**Data records:**
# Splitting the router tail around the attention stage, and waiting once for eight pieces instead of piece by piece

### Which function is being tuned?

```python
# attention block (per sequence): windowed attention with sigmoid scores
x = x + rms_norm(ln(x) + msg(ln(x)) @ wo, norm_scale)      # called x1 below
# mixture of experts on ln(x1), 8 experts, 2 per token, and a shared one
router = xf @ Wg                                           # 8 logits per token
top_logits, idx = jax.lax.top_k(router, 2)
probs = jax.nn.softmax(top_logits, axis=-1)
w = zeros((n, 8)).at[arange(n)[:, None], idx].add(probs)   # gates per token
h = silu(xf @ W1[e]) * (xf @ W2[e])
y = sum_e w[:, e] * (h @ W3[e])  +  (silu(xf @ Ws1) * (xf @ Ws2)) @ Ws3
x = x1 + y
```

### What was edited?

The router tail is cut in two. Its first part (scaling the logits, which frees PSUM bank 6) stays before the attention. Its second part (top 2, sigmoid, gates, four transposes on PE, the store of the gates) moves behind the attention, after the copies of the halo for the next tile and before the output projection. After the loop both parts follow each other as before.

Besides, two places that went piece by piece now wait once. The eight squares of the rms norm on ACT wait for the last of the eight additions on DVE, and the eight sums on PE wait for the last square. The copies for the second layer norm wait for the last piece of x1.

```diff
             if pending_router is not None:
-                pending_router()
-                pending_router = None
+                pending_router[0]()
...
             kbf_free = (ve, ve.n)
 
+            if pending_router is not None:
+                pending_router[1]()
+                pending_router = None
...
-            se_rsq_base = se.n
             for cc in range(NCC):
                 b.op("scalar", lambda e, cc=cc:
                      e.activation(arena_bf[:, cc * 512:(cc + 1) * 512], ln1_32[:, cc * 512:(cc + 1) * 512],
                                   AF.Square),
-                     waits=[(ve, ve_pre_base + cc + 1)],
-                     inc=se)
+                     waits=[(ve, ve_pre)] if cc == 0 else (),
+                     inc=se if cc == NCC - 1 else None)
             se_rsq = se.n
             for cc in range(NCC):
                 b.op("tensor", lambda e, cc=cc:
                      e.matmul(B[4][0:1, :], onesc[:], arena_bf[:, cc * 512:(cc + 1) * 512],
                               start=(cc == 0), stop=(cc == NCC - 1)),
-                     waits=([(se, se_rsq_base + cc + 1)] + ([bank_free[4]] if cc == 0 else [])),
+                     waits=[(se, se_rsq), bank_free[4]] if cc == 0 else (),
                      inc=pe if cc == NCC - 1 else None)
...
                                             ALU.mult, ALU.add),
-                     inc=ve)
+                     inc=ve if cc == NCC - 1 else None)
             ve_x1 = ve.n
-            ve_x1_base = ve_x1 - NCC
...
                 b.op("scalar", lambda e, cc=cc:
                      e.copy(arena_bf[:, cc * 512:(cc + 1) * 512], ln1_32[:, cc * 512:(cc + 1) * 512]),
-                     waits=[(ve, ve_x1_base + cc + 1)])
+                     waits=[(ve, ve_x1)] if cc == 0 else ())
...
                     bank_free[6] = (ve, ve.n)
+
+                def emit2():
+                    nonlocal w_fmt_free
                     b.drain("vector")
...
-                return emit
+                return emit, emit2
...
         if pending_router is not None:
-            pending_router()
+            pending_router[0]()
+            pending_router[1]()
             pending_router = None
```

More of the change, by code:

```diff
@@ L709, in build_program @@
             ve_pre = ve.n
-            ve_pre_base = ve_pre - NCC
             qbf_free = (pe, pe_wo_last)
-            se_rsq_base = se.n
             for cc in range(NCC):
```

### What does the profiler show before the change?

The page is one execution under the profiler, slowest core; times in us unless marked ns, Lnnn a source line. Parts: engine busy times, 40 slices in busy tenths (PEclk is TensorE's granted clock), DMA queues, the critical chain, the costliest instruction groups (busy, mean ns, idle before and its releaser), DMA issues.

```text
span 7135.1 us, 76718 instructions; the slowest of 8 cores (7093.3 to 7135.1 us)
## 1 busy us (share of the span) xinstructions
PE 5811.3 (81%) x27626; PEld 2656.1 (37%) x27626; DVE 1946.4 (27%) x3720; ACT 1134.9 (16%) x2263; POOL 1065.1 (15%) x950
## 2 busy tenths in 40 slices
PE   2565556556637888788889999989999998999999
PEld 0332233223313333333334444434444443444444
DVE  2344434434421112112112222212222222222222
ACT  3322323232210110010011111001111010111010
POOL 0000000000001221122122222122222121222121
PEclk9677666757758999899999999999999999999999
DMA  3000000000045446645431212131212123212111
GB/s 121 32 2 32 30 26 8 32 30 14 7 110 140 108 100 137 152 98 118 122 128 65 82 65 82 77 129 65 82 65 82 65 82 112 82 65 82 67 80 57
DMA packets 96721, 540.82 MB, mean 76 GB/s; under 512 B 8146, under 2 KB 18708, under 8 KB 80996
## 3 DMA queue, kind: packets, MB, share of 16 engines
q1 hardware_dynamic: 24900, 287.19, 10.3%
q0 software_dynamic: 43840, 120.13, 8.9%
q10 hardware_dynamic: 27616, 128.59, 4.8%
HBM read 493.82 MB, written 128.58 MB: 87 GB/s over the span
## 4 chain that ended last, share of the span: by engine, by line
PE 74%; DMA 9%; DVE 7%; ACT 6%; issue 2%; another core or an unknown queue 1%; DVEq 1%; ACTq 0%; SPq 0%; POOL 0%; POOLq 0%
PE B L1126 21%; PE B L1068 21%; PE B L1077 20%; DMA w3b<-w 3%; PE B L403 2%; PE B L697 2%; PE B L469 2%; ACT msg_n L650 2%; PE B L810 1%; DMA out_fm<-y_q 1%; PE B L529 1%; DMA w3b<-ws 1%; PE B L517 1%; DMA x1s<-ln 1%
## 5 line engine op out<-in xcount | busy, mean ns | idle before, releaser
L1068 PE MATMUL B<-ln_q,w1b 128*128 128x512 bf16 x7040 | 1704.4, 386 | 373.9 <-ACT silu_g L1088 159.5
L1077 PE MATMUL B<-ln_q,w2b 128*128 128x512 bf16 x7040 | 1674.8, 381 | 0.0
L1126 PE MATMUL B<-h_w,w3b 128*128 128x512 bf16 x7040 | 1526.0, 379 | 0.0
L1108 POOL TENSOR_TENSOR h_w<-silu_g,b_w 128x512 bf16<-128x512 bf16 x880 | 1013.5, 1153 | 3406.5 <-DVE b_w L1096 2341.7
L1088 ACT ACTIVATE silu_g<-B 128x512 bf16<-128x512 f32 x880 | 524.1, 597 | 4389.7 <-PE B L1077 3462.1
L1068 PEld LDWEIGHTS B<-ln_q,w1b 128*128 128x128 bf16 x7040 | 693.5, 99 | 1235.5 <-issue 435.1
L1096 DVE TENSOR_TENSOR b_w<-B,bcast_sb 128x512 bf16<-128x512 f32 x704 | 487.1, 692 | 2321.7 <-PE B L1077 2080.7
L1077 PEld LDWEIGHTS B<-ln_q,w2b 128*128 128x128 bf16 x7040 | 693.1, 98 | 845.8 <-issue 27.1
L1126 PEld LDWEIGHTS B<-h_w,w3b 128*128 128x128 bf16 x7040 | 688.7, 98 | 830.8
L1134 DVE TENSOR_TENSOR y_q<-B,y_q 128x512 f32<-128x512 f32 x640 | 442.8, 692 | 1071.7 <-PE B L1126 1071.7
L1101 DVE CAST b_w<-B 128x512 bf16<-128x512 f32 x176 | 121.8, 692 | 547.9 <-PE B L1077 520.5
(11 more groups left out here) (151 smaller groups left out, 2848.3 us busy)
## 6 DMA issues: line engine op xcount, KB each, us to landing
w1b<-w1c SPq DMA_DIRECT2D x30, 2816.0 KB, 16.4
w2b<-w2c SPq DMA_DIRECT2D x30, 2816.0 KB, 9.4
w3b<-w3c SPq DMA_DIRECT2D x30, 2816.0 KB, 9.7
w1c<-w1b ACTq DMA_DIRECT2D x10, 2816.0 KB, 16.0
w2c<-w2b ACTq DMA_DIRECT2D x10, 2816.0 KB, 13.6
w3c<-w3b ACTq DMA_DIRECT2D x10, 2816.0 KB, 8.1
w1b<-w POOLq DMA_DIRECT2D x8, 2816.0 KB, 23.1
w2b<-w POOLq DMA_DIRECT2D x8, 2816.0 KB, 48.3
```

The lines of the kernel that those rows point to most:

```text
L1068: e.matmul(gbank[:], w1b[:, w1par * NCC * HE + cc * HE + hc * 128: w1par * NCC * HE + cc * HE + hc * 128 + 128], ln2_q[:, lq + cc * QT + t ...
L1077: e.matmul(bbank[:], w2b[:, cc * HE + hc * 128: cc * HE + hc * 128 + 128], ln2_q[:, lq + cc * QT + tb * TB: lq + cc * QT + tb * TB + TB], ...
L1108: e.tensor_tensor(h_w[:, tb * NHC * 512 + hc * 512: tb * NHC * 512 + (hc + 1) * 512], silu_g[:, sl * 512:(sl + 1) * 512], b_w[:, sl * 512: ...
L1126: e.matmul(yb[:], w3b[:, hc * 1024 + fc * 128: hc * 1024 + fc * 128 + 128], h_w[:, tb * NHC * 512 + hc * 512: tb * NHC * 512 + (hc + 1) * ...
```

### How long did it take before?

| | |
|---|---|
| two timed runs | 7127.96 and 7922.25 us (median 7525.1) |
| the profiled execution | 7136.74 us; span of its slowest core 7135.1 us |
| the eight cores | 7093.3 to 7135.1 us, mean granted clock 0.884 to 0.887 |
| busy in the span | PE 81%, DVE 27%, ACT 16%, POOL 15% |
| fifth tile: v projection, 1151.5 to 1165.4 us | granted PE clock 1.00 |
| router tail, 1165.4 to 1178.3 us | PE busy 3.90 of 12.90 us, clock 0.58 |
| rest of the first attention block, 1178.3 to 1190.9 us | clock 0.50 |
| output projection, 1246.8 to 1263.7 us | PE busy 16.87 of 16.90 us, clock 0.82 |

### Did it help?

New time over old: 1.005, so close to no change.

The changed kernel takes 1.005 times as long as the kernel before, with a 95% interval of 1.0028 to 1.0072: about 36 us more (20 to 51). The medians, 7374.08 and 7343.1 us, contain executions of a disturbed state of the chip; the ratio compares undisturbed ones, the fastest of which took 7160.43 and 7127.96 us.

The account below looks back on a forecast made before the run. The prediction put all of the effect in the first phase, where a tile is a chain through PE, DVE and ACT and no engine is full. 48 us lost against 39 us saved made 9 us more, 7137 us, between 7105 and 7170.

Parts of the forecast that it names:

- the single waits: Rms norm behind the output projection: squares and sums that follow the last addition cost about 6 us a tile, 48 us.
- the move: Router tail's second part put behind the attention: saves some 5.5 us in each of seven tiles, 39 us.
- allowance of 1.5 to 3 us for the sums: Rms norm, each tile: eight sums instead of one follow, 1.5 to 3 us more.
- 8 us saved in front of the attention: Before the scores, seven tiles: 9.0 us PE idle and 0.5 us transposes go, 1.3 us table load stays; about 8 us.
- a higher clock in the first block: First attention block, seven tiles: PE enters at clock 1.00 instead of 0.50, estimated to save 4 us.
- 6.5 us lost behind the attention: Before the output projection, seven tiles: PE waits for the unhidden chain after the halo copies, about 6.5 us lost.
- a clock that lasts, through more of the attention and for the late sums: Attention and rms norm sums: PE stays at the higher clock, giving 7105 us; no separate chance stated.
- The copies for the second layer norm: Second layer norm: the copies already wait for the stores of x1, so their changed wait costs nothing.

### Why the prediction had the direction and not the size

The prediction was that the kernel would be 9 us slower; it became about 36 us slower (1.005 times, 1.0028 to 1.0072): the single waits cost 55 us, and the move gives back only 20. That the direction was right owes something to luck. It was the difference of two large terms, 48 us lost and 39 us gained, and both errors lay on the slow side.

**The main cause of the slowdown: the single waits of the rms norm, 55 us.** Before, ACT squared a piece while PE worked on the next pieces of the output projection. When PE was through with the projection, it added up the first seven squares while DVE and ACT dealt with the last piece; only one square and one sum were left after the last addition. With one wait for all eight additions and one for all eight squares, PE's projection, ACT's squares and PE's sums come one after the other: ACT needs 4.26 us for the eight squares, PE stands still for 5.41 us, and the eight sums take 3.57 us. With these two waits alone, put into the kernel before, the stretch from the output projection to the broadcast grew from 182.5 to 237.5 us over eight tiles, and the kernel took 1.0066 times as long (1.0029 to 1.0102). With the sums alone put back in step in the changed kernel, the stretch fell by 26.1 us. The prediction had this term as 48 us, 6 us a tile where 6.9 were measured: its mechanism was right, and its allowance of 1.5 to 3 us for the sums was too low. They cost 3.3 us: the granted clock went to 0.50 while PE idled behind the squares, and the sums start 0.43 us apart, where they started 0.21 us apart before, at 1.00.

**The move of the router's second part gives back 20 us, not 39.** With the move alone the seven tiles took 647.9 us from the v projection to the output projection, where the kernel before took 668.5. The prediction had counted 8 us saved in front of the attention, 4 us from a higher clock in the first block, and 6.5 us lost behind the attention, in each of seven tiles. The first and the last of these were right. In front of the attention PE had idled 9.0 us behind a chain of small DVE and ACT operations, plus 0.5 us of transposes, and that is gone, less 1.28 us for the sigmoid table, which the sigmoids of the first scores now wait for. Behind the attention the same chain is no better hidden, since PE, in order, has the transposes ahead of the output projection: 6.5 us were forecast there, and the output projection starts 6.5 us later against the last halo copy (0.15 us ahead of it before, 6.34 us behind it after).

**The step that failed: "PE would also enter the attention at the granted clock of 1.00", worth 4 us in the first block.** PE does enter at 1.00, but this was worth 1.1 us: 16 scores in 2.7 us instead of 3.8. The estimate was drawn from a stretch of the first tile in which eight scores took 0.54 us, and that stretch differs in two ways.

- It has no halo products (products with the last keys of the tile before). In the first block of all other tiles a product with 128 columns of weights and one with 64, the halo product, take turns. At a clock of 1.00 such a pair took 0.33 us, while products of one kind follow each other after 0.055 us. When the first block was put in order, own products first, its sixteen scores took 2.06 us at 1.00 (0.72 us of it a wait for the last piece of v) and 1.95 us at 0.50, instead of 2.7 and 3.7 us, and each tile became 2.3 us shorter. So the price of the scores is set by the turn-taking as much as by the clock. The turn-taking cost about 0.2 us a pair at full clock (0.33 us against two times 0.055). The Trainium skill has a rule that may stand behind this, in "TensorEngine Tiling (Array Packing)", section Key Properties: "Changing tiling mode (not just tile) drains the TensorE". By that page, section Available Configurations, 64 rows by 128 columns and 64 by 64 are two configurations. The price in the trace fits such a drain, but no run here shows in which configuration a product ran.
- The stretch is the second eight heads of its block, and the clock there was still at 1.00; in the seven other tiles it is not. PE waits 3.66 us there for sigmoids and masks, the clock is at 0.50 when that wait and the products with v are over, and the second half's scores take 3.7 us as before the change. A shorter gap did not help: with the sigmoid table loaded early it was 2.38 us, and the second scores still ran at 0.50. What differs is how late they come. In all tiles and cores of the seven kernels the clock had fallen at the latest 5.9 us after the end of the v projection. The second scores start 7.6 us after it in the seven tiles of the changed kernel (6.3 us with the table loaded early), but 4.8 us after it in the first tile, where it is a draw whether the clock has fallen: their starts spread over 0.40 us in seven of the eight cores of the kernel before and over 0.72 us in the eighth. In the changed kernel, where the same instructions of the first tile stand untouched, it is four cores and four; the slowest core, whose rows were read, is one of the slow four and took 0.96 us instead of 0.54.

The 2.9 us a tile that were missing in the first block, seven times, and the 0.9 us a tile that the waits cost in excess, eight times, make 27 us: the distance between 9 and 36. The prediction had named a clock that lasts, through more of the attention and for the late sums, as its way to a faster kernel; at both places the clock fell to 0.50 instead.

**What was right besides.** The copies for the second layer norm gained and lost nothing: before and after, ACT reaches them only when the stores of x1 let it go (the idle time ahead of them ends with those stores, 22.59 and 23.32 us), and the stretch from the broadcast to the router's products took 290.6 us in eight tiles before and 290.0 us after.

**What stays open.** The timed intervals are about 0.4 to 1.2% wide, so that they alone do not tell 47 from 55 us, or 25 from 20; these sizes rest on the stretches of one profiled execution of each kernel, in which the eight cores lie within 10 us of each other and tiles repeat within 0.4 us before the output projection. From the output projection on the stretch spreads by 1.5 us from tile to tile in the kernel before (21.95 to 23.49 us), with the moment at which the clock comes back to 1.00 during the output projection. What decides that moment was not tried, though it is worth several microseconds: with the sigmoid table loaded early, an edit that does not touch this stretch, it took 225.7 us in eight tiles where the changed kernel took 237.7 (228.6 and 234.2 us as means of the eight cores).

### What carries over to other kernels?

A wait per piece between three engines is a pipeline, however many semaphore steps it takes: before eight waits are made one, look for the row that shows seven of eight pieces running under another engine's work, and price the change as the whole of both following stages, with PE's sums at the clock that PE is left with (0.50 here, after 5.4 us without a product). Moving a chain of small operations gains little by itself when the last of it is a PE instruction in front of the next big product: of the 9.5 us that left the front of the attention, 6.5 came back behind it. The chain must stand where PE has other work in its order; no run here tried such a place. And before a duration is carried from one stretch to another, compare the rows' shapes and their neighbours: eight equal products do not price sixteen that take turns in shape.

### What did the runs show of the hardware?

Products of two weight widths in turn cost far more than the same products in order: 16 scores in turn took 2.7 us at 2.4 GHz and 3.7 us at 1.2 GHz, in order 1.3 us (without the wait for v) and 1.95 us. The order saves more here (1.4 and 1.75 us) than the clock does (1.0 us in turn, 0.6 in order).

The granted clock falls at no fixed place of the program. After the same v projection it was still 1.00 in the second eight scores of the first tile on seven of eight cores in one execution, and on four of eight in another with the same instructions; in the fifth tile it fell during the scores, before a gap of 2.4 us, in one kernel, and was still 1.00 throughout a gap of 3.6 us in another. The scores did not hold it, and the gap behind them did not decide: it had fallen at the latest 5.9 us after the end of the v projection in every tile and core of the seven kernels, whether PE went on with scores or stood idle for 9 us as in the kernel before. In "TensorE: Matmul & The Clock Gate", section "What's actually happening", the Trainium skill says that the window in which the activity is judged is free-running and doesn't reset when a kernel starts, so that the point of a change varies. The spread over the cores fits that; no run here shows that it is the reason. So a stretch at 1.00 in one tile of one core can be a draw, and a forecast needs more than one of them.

**What you should do:**
Return every line of the entries above that the string "engines" appears in.

**Answer:**
## 3 DMA queue, kind: packets, MB, share of 16 engines
A wait per piece between three engines is a pipeline, however many semaphore steps it takes: before eight waits are made one, look for the row that shows seven of eight pieces running under another engine's work, and price the change as the whole of both following stages, with PE's sums at the clock that PE is left with (0.50 here, after 5.4 us without a product). Moving a chain of small operations gains little by itself when the last of it is a PE instruction in front of the next big product: of the 9.5 us that left the front of the attention, 6.5 came back behind it. The chain must stand where PE has other work in its order; no run here tried such a place. And before a duration is carried from one stretch to another, compare the rows' shapes and their neighbours: eight equal products do not price sixteen that take turns in shape.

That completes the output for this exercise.